The lines from the start of the data through the line containing "2. PSUM banks." are to be reproduced exactly, both ends included.

BEGIN

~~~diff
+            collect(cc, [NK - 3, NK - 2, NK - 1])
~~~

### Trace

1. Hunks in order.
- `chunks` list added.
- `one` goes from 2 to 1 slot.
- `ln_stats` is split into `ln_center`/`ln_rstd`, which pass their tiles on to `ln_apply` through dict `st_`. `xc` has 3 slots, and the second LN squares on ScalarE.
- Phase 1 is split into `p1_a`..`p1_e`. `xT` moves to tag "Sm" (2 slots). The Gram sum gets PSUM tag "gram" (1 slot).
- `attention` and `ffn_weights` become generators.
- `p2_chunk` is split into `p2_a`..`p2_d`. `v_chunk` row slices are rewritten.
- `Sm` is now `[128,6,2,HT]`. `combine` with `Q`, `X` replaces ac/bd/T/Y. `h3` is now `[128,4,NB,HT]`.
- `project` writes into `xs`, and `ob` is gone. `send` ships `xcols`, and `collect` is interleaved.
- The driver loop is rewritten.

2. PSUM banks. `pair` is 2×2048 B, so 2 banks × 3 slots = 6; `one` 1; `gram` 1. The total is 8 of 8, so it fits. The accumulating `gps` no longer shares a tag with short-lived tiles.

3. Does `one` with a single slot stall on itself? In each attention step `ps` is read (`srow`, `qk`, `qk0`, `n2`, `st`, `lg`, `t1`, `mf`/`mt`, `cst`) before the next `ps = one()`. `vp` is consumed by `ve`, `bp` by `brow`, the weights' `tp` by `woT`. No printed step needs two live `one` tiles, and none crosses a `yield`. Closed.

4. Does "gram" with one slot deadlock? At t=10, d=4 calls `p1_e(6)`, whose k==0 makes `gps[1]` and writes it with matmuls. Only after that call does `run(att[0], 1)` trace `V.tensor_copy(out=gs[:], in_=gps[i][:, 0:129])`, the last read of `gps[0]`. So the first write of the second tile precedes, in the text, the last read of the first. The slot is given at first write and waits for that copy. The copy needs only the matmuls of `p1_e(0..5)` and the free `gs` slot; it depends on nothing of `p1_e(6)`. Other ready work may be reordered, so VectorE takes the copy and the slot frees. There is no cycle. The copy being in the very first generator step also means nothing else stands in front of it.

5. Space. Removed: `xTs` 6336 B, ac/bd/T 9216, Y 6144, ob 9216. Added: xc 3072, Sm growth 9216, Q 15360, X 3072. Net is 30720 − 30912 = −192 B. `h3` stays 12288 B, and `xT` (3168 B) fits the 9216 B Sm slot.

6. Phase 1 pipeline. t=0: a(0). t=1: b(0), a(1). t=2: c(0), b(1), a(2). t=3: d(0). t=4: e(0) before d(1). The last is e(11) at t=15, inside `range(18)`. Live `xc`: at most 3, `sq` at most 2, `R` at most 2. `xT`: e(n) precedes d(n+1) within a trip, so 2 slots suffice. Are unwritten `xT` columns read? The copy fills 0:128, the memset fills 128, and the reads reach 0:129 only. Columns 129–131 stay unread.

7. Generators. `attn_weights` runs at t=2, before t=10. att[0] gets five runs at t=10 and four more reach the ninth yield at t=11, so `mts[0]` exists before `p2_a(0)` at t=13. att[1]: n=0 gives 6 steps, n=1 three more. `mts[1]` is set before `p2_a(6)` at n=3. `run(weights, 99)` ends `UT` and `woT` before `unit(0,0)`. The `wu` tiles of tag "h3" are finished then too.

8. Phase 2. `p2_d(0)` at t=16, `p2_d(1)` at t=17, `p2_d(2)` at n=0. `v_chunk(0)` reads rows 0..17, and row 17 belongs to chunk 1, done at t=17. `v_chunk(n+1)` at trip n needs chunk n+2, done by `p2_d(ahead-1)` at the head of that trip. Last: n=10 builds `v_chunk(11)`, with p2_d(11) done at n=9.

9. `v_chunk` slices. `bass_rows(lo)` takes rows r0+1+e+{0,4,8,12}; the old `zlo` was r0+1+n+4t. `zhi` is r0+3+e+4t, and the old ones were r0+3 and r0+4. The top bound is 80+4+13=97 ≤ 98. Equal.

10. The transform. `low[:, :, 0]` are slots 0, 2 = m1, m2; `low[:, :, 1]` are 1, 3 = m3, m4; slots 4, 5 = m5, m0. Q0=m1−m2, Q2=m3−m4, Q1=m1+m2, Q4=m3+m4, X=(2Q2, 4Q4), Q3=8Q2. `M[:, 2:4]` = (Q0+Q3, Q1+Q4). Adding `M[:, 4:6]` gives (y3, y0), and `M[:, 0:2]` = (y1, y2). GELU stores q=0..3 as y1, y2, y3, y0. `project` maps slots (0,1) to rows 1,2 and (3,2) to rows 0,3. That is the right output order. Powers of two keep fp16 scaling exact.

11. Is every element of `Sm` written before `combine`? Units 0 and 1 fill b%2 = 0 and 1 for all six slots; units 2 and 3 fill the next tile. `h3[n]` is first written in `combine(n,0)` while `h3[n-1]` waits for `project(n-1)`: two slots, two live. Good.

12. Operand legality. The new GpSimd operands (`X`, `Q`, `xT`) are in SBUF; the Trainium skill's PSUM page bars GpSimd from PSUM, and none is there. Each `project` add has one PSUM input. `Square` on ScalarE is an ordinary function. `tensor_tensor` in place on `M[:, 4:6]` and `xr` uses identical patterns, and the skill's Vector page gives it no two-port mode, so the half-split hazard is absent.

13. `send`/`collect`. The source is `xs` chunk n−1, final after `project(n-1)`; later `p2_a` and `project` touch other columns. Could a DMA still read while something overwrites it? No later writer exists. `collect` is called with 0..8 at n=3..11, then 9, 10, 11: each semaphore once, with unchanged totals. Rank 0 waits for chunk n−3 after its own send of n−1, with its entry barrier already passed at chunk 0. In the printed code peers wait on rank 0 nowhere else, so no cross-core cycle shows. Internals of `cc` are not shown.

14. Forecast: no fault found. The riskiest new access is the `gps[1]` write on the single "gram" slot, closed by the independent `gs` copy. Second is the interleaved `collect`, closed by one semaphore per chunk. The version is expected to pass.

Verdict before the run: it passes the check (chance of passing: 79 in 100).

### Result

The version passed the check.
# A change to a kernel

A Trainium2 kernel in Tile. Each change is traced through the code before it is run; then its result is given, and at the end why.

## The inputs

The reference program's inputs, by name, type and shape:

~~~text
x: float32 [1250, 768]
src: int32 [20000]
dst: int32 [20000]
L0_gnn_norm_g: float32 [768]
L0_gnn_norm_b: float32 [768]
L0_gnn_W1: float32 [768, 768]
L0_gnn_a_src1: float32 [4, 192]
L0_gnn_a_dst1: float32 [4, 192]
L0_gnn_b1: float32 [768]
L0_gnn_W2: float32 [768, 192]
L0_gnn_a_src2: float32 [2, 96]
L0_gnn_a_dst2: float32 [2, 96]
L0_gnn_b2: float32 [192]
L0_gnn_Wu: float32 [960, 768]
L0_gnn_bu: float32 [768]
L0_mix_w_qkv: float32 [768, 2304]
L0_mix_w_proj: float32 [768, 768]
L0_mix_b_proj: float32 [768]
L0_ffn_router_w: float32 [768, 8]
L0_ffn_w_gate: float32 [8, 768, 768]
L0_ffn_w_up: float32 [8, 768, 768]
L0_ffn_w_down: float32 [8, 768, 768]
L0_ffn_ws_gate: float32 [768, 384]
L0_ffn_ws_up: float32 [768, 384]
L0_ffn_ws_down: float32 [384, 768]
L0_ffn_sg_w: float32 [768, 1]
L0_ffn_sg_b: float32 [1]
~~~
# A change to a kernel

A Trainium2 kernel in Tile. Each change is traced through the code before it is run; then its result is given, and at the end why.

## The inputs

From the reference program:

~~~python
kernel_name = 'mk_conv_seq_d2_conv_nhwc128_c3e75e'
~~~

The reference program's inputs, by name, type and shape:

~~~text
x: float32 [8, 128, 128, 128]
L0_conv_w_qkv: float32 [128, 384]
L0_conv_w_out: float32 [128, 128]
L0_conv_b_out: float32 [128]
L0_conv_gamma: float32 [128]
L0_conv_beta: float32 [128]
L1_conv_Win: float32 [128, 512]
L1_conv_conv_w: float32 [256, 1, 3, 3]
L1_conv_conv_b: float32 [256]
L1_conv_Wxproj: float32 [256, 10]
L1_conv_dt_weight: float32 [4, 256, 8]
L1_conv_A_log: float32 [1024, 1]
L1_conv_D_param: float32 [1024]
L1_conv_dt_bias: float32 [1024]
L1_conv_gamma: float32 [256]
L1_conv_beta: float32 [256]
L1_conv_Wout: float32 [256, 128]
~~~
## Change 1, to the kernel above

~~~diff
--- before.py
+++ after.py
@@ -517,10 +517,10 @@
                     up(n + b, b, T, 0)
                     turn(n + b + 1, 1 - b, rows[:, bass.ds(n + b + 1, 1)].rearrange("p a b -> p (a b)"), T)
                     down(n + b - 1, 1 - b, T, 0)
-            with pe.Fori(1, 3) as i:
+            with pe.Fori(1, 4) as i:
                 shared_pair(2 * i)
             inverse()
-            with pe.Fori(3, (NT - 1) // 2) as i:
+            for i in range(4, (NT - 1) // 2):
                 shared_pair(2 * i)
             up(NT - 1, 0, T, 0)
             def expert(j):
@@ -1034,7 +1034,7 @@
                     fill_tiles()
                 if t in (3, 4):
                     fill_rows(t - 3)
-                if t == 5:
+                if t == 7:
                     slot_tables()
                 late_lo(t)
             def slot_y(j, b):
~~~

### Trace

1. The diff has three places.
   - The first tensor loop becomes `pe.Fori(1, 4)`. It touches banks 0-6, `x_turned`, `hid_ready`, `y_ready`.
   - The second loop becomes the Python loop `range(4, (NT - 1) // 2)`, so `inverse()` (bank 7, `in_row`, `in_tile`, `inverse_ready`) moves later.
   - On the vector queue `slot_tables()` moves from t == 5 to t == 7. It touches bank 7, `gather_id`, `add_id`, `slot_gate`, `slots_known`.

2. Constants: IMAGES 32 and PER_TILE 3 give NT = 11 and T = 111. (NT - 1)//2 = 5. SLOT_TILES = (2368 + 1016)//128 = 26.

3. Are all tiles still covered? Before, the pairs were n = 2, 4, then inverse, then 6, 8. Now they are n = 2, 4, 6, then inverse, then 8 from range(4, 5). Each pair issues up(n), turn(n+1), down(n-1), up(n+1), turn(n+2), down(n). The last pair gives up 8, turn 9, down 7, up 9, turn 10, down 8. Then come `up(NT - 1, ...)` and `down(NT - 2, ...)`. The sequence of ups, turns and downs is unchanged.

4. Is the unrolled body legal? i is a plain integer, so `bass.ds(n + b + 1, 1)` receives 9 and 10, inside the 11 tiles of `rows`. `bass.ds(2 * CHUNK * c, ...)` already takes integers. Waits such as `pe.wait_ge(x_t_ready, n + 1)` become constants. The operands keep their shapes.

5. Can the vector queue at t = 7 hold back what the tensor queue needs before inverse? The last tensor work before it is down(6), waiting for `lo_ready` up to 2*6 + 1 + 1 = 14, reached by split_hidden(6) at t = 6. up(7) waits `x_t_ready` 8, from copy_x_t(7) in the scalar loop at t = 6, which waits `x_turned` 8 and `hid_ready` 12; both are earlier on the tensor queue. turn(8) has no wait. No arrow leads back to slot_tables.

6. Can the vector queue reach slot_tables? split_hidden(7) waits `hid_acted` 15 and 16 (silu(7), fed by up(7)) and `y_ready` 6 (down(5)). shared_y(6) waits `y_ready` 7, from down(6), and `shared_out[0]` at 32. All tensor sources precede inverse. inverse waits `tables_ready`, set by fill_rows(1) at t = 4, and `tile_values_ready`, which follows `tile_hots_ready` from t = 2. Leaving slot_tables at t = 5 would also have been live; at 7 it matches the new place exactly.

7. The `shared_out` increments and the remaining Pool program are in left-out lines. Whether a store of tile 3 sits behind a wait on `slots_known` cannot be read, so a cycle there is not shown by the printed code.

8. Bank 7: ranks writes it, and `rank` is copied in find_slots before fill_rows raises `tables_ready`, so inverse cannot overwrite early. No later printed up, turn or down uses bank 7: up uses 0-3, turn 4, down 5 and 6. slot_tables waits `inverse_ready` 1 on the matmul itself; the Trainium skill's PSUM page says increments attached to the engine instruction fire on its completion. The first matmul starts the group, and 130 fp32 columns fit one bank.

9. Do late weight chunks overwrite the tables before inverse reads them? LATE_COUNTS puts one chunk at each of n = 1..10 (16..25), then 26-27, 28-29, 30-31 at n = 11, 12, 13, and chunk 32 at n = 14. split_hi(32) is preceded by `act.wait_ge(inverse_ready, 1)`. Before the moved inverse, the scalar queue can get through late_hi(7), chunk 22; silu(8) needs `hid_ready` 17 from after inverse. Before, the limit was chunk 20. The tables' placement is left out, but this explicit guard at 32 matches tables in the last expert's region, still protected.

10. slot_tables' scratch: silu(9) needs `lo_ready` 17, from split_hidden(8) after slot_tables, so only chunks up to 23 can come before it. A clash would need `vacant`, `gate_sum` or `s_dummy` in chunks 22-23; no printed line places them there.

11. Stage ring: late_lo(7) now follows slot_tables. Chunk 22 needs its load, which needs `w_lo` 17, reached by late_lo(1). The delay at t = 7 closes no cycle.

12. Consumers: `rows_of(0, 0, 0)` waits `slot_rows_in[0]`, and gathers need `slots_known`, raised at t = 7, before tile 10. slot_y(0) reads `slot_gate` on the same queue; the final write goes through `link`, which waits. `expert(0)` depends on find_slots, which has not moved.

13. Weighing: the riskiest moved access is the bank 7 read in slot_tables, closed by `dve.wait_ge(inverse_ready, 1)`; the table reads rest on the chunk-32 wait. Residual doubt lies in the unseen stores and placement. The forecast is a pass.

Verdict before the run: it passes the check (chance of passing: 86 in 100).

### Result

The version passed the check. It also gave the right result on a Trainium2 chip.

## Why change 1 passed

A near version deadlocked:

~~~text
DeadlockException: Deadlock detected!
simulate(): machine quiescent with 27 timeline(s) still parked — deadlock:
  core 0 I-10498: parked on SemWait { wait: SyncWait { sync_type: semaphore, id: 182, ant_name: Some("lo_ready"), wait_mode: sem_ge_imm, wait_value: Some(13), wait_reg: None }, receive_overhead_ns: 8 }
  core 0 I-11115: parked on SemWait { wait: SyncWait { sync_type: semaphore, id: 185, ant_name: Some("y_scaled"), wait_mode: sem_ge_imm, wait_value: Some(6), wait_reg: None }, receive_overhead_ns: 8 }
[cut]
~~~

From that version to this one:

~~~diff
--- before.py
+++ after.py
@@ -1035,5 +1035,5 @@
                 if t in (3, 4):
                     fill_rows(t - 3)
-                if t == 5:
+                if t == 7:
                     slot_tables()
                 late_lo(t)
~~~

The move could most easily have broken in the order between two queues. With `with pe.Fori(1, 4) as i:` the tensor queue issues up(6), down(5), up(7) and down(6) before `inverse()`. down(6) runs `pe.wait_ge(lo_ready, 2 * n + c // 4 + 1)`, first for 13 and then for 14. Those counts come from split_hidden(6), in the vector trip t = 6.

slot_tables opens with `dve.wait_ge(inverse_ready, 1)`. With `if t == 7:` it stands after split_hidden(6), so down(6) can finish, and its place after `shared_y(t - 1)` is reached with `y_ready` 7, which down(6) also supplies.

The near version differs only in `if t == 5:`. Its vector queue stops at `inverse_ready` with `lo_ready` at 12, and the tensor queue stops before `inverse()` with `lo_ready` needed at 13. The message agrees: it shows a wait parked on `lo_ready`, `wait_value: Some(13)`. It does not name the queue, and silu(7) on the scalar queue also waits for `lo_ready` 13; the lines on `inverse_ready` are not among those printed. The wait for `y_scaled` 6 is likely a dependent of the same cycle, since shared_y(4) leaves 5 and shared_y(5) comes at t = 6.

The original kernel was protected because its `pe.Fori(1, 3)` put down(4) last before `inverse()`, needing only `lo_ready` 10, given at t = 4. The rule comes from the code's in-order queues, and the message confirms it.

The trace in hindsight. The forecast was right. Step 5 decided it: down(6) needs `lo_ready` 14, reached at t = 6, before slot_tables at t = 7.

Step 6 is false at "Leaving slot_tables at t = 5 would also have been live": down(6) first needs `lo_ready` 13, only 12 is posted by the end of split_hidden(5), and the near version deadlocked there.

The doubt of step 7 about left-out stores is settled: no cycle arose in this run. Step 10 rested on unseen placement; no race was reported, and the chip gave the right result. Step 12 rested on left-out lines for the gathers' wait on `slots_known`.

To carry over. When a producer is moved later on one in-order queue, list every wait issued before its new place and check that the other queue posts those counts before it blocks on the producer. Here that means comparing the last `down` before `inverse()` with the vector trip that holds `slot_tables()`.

END

Written reply.
~~~diff
+            collect(cc, [NK - 3, NK - 2, NK - 1])
~~~

### Trace

1. Hunks in order.
- `chunks` list added.
- `one` goes from 2 to 1 slot.
- `ln_stats` is split into `ln_center`/`ln_rstd`, which pass their tiles on to `ln_apply` through dict `st_`. `xc` has 3 slots, and the second LN squares on ScalarE.
- Phase 1 is split into `p1_a`..`p1_e`. `xT` moves to tag "Sm" (2 slots). The Gram sum gets PSUM tag "gram" (1 slot).
- `attention` and `ffn_weights` become generators.
- `p2_chunk` is split into `p2_a`..`p2_d`. `v_chunk` row slices are rewritten.
- `Sm` is now `[128,6,2,HT]`. `combine` with `Q`, `X` replaces ac/bd/T/Y. `h3` is now `[128,4,NB,HT]`.
- `project` writes into `xs`, and `ob` is gone. `send` ships `xcols`, and `collect` is interleaved.
- The driver loop is rewritten.

2. PSUM banks. `pair` is 2×2048 B, so 2 banks × 3 slots = 6; `one` 1; `gram` 1. The total is 8 of 8, so it fits. The accumulating `gps` no longer shares a tag with short-lived tiles.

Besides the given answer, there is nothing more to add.